__Records for the exercise__:
○ ○ ○ ○
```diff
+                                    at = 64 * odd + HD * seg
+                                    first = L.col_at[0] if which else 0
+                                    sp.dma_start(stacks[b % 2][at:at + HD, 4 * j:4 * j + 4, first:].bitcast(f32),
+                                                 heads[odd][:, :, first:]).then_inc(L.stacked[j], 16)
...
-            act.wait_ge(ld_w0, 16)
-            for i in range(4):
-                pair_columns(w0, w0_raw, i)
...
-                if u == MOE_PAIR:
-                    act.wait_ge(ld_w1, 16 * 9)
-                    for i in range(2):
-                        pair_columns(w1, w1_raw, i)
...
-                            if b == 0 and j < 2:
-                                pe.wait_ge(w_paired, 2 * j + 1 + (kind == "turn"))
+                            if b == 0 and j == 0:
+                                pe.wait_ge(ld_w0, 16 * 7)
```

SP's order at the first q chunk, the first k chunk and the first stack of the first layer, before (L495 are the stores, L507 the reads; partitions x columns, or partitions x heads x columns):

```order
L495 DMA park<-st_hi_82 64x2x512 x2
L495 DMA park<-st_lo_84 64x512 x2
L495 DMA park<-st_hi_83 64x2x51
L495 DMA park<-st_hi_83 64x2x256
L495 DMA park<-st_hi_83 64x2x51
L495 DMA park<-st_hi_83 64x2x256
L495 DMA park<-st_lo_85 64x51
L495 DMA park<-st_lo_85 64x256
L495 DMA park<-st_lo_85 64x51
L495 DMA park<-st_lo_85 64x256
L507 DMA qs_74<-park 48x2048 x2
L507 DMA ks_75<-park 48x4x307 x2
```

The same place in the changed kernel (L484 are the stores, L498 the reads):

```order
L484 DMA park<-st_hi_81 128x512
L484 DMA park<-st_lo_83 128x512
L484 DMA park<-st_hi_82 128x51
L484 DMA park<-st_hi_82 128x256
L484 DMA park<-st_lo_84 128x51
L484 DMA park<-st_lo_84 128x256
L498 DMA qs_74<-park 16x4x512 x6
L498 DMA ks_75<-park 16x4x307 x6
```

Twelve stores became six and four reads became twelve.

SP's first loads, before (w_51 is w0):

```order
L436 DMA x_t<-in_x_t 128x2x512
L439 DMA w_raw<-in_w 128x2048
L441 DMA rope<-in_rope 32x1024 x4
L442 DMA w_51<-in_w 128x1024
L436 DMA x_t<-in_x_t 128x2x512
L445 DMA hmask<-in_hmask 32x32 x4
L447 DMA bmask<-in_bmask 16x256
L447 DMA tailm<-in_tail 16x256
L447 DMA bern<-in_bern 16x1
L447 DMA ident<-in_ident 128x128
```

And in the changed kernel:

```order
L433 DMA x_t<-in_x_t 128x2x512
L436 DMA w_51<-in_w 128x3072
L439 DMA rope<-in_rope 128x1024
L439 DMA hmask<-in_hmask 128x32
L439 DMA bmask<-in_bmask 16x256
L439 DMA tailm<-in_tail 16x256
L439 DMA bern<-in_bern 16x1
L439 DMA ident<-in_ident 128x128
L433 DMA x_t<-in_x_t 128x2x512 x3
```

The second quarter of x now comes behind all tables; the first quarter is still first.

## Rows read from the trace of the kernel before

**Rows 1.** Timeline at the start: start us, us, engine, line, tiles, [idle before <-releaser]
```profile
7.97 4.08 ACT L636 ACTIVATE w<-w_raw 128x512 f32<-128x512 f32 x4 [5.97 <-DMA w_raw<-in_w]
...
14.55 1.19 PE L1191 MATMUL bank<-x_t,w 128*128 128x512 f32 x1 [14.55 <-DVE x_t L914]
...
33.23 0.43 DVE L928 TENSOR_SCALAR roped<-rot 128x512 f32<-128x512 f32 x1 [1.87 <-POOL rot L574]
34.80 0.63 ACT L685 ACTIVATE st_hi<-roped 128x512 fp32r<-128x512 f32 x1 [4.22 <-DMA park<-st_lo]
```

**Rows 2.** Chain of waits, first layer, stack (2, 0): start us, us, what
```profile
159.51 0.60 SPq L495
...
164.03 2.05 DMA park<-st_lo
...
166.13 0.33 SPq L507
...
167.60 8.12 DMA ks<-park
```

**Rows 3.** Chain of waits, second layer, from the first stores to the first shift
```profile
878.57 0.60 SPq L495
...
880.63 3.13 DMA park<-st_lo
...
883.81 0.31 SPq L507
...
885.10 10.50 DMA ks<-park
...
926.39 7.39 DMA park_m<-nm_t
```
○ ○ ○ ○
__Work instruction__:
Whenever "changed" shows up in a line of the listing, copy that whole line.

__Exercise solution__:
The same place in the changed kernel (L484 are the stores, L498 the reads):
And in the changed kernel:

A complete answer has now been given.